Tracey stated that he wanted a baby goat, and contacted the man who supplied the alligator for the video of second single "Doing It". The man told him he needed to buy two as they get lonely if they are alone; he purchased them, naming one AJ and the other Tracey, with Tracey featuring on the cover art. He later donated the goats to a farm.

==Critical reception==

At Metacritic, which assigns a weighted mean rating out of 100 to reviews from mainstream publications, the album received a score of 81, based on 9 reviews, indicating "universal acclaim".

AJ Tracey received generally positive reviews from critics. Writing for Clash, Aaron Bishop stated that on Tracey's self-titled LP, he "is at the peak of his powers". He noted that "one artistic weapon from his arsenal that runs through the record is a surprisingly adept singing ability" and that he "either sings or treads the line between rapping and singing in his verses". He noted that Traey's lyricism is "full of self-assured confidence" and states that "with his debut album he firmly establishes himself as one of the leading lights in UK rap". Tom Connick of NME wrote about the album's versatility, stating that the project includes genres such as "hip-hop, pop, bashment, afroswing, blues, [and] R&B". He noted that the album "makes for a vibrant listen", concluding his review by writing that "AJ Tracey’s debut is perhaps the best of the current crop; twisted, vibrant and ever-shifting, but linked with that confident voice". Dean Van Nguyen of Pitchfork wrote that the "self-titled debut album is a veritable smorgasbord of local and international sounds, inviting elements of dancehall, pop, trap, and garage to the same house party" while noting that "Tracey ensures the album links the UK urban music’s past and present. Which of the mixed bag of styles deployed on AJ Tracey will be further investigated in the future remains a mystery. What is clear is that he has talent and star power for days—talents that could have been better showcased here."

The Guardians Alex Petridis wrote that "there’s self-awareness and occasionally very British wit behind [the lyrics]". Petridis stated that there's a clear influence from Drake throughout the project, stating that "Tracey is smart enough to take on his influence while scrupulously avoiding the rapper’s penchant for solipsism and self-pity". Writing for The Independent, Roisin O'Connor positively wrote that "[Tracey] recognises his roots and includes plenty of nods to grime, his magpie’s eye for a good melody or hook extends far beyond that". O'Connor noted that the project is extremely versatile, writing that "the variety and scale of ambition on this album is breathtaking" and that "fans will be surprised to discover Tracey sings almost as much as he raps, in pleasingly gruff tones".

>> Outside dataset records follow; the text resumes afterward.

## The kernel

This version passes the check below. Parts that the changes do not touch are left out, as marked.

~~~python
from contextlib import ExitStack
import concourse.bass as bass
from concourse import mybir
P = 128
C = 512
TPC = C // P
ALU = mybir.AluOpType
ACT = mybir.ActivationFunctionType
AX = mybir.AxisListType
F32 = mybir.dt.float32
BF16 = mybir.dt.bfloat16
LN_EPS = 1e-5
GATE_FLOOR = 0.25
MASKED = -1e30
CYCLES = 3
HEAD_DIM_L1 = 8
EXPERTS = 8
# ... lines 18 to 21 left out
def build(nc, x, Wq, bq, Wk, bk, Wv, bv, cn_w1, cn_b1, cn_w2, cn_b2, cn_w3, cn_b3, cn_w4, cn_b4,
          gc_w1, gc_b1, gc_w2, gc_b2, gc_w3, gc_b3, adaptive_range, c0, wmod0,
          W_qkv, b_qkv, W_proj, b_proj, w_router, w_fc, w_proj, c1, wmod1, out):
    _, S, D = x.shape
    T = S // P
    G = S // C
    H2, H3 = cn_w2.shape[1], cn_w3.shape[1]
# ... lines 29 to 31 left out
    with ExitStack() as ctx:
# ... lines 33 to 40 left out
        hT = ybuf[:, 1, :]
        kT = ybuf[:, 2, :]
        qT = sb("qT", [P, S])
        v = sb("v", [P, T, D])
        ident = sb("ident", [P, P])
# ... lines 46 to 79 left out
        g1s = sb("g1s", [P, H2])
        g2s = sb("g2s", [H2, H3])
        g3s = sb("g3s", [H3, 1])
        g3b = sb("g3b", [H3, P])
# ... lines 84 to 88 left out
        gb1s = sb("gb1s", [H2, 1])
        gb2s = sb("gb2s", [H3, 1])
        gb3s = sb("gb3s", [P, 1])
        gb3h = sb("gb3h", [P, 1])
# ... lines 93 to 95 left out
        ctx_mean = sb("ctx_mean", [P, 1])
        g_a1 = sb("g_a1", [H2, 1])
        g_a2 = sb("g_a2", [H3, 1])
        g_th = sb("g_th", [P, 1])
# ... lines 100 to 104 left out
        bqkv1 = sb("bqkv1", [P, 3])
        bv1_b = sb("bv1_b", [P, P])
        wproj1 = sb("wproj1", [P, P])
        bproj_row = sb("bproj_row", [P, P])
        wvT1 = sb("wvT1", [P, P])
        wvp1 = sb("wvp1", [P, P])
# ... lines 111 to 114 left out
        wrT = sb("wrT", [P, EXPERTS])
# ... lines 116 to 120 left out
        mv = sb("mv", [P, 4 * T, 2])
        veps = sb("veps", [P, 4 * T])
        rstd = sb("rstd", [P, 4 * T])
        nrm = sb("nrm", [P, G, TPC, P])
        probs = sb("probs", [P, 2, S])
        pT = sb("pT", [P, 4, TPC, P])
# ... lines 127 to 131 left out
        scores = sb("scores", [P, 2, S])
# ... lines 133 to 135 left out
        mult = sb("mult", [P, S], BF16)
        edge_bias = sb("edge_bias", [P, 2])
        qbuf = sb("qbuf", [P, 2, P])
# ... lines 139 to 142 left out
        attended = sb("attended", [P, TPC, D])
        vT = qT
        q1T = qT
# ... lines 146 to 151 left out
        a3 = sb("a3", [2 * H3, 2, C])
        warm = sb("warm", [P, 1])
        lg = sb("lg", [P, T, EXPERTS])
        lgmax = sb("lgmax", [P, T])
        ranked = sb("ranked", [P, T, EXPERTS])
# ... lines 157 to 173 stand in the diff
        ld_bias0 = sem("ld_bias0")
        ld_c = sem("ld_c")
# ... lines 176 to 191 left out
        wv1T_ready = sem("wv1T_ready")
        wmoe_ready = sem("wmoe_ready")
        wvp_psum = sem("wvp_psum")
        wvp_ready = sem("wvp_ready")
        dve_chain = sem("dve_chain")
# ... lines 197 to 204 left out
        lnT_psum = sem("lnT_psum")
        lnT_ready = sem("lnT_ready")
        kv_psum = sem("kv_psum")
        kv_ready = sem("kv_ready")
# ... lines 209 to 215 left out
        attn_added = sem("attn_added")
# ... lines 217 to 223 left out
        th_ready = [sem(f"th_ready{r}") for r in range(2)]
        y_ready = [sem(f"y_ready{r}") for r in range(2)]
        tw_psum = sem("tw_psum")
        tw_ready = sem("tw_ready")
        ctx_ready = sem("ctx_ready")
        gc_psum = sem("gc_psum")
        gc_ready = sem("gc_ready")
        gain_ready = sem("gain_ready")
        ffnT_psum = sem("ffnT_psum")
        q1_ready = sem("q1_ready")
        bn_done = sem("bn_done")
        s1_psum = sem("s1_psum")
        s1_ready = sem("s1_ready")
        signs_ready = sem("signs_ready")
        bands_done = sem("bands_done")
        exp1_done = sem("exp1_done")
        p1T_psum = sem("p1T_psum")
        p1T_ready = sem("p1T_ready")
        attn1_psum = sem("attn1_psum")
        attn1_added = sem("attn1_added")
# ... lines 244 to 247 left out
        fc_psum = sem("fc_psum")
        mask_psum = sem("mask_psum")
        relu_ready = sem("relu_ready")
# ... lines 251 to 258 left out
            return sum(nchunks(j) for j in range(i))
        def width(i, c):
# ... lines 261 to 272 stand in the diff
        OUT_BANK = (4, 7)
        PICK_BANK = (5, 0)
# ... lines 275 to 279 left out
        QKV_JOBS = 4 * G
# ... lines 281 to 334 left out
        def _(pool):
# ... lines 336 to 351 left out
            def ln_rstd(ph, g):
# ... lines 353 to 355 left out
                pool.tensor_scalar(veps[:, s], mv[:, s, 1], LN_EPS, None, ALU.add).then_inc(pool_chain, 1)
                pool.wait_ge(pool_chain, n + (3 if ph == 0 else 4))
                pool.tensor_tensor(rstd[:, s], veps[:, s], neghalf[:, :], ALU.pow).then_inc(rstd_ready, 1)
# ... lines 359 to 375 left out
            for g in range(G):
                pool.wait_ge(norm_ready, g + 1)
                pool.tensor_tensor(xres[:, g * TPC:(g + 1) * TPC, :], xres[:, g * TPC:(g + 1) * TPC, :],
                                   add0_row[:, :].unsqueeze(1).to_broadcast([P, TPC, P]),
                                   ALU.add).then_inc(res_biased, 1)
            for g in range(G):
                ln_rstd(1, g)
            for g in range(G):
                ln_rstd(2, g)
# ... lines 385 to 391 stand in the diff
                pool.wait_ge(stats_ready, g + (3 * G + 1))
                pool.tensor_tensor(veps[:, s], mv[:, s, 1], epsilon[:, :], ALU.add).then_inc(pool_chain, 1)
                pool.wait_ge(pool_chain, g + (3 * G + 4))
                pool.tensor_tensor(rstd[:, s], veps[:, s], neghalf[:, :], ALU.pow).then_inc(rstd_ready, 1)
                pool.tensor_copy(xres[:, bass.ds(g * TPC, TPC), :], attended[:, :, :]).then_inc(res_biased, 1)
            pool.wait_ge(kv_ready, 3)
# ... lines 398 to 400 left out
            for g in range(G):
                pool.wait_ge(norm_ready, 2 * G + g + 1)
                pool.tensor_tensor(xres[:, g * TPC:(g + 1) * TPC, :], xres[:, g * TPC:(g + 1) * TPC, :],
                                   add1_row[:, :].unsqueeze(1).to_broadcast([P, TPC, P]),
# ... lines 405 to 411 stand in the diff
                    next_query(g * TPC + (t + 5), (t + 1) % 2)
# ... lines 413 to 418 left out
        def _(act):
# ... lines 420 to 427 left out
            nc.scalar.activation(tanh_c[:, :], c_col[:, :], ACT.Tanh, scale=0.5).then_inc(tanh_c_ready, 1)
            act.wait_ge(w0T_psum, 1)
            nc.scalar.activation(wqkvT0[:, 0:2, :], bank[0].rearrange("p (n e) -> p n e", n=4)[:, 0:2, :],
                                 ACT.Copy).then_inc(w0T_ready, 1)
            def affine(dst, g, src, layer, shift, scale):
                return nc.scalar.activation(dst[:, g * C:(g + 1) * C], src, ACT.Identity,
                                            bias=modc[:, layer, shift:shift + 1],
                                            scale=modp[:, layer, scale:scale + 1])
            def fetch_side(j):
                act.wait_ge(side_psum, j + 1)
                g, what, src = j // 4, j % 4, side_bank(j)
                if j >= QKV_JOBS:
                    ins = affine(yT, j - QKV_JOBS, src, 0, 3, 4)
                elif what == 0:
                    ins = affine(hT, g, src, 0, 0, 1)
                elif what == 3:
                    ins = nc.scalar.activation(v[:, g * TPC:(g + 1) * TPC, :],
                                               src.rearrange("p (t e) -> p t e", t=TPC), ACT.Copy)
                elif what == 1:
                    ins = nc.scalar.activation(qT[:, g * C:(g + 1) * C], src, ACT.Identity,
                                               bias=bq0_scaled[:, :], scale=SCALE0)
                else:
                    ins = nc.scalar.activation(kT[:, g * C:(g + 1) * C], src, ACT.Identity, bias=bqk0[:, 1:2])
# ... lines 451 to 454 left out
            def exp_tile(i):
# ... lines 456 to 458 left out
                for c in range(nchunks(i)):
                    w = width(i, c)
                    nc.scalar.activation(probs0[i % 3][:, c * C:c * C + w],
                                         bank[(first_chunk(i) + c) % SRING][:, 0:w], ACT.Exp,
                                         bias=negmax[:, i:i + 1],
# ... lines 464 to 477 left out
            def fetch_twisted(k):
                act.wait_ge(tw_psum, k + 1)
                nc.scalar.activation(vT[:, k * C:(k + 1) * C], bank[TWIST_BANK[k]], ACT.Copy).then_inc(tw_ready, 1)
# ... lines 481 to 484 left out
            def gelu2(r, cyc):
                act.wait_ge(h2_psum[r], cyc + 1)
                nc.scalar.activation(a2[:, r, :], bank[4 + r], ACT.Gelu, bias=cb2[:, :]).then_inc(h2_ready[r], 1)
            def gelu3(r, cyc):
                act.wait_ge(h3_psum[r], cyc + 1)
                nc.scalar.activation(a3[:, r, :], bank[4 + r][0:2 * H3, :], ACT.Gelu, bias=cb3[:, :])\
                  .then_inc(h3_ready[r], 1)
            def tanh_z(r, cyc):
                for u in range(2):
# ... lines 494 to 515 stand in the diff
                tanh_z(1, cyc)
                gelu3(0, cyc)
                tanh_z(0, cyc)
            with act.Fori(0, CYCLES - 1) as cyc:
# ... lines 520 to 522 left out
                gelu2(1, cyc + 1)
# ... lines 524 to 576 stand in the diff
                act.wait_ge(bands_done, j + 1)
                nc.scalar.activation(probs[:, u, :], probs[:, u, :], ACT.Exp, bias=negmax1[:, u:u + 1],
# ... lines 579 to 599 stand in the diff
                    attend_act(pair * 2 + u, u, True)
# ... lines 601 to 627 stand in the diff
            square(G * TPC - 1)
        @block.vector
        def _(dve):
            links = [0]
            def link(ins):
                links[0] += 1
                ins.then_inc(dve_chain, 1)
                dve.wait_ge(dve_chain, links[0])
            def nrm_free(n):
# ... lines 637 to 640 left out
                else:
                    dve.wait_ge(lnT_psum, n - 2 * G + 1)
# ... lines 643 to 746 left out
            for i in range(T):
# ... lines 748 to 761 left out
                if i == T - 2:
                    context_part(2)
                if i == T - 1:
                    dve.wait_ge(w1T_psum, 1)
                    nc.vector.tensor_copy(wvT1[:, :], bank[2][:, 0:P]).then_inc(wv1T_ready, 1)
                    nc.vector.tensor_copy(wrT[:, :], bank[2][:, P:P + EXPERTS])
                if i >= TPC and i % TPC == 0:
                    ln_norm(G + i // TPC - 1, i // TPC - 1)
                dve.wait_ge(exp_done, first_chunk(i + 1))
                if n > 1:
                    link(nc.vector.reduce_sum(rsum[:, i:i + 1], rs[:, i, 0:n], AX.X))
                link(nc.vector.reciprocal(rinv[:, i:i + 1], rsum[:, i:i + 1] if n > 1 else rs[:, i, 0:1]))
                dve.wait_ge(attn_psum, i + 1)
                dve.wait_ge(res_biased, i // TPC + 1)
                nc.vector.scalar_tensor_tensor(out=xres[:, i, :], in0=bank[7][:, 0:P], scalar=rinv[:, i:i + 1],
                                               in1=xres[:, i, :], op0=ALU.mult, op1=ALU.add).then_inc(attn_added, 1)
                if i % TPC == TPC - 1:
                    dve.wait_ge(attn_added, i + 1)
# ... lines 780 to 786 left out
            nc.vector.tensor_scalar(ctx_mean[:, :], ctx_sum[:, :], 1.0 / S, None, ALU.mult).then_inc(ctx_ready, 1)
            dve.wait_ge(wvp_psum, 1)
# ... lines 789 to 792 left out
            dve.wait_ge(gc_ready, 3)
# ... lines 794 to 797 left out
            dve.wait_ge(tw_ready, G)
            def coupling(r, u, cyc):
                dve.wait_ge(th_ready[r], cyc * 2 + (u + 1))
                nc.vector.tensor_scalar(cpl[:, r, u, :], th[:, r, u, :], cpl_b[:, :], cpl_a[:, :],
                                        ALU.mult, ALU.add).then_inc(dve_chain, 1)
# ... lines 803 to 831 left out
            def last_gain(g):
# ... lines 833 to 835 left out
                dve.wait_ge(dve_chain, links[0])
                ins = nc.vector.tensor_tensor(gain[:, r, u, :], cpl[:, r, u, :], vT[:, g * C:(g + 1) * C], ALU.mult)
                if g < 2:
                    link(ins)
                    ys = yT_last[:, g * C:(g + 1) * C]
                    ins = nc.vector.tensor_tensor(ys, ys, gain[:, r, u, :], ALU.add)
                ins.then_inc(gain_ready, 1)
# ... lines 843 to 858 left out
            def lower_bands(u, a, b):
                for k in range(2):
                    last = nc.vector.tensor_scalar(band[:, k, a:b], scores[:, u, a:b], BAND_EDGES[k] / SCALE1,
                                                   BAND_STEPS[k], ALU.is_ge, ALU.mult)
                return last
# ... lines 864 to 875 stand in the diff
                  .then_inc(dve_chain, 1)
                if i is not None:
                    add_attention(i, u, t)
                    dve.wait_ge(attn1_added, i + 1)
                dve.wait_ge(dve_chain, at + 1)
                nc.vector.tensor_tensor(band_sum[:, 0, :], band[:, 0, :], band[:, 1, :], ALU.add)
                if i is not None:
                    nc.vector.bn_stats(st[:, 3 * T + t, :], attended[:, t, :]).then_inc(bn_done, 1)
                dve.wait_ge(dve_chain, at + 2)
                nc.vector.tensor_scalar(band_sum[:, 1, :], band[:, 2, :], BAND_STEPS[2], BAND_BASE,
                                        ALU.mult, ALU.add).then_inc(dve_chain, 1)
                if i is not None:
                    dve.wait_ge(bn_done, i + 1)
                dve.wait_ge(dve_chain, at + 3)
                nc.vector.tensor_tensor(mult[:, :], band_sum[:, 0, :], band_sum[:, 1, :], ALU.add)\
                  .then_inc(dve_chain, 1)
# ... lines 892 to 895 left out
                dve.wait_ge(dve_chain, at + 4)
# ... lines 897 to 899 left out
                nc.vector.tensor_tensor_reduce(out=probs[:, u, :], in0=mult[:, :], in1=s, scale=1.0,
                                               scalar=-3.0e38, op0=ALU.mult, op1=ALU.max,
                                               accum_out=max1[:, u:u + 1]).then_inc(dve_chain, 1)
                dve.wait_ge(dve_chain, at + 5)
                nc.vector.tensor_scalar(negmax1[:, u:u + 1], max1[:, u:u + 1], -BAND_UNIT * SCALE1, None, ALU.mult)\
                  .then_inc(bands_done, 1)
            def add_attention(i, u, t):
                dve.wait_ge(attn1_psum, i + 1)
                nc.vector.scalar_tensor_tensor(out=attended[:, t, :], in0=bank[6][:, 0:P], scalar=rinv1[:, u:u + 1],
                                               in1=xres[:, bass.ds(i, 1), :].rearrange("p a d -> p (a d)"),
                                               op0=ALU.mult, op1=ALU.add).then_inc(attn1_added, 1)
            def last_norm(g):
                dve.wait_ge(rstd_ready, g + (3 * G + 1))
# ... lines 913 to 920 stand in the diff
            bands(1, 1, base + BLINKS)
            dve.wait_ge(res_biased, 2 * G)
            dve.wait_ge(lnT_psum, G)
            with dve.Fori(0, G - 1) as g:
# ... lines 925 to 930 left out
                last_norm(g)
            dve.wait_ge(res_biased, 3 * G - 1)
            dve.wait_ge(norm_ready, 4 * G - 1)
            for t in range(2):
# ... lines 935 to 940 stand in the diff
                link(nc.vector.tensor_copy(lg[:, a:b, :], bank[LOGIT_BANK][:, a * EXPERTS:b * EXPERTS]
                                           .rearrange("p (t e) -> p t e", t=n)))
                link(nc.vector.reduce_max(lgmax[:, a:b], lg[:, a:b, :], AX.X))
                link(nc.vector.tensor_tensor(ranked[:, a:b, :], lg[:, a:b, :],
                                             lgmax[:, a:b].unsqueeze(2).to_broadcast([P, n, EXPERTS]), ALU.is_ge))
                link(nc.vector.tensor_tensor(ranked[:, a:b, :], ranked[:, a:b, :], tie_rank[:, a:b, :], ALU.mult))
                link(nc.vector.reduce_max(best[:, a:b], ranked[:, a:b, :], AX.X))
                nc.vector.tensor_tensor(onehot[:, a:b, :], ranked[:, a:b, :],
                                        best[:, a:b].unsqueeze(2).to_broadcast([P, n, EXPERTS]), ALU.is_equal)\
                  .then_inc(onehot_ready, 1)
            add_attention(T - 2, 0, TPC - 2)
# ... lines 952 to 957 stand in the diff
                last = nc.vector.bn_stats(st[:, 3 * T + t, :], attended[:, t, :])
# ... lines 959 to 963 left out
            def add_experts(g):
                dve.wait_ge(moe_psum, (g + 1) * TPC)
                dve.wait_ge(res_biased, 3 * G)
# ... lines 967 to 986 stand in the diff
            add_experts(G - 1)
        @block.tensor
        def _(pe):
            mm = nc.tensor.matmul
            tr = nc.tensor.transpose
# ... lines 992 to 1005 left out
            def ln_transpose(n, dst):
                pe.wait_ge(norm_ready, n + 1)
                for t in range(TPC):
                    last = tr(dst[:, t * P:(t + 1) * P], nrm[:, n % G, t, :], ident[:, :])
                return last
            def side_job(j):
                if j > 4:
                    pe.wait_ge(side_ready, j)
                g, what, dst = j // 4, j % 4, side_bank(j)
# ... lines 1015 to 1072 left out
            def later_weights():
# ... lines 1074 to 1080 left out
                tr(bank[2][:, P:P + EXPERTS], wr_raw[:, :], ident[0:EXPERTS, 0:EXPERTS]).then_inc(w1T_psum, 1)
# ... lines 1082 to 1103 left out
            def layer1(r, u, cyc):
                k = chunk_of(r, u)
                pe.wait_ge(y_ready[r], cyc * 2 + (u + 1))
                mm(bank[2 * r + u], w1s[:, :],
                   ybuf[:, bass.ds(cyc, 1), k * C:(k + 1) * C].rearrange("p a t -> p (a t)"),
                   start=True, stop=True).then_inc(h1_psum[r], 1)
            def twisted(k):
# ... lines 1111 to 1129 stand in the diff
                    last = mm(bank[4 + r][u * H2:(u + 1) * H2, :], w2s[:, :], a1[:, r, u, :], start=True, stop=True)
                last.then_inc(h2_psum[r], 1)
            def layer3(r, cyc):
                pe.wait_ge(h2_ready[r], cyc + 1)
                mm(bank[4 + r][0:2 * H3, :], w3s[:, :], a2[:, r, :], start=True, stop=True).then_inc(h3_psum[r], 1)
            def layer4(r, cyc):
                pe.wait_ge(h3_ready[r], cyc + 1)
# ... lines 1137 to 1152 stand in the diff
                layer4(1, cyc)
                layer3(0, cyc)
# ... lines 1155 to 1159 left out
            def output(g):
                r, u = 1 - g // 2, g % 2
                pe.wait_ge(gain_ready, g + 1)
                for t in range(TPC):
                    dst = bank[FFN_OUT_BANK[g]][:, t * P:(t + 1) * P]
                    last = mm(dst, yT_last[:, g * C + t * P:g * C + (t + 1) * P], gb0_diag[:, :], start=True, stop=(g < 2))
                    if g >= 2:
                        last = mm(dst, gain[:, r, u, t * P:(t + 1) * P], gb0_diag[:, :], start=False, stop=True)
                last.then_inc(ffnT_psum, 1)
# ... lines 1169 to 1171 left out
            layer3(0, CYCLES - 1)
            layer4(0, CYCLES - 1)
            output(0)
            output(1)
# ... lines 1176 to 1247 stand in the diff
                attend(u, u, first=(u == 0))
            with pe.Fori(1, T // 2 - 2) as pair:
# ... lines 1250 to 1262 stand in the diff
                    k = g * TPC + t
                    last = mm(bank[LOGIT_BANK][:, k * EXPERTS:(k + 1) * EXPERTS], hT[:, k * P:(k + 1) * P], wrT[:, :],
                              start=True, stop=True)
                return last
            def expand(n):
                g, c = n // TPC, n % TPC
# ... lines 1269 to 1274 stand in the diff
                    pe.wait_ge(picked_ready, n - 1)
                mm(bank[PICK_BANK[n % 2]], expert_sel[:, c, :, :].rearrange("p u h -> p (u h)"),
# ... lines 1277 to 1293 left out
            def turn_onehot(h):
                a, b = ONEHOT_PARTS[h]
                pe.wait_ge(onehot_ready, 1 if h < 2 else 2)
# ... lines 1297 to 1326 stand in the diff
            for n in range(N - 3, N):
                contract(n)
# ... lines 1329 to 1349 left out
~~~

Sam Higgins of The Line of Best Fit wrote that since Tracey's debut in rap, "AJ’s flow hasn’t slowed, his ability to deliver it across multiple genres has grown impressively" and that "with this record, he’s laid to down a marker, not just for 2019, but for the future of UK rap". Comparing Tracey to the highly acclaimed J Hus, he wrote that "it’s hard to think of a debut so confident in every musical aspect since J Hus' Common Sense". The Observers Kitty Empire wrote that "the MC born Ché Wolton Grant is on fire, yet in some danger of losing his individuality".

Professional ratings
Aggregate scores
| Source | Rating |
| AnyDecentMusic? | 7.2/10 |
| Metacritic | 81/100 |
Review scores
| Source | Rating |
| Clash | 9/10 |
| The Guardian | Star |
| The Independent | Star |
| The Line of Best Fit | 8.5/10 |
| NME | Star |
| The Observer | Star |
| Pitchfork | 6.8/10 |

==Commercial performance==
AJ Tracey debuted at number three on the UK Albums Chart and number one on the UK R&B Album Chart selling 12,894 copies first-week. The album debuted at number fifteen on the Irish Albums Chart, and also entered the Scottish Albums Chart and Dutch Album Top 100. AJ Tracey received 1 million streams on the day of its release.

==Track listing==

Samples
- "Ladbroke Grove" contains a sample of "Wandering Romance", written by Jorja Smith, Michael Stafford and Felix Joseph, and performed by Jorja Smith.

Notes
- The deluxe edition of the album features a remix of "Butterflies" featuring Popcaan in place of the original.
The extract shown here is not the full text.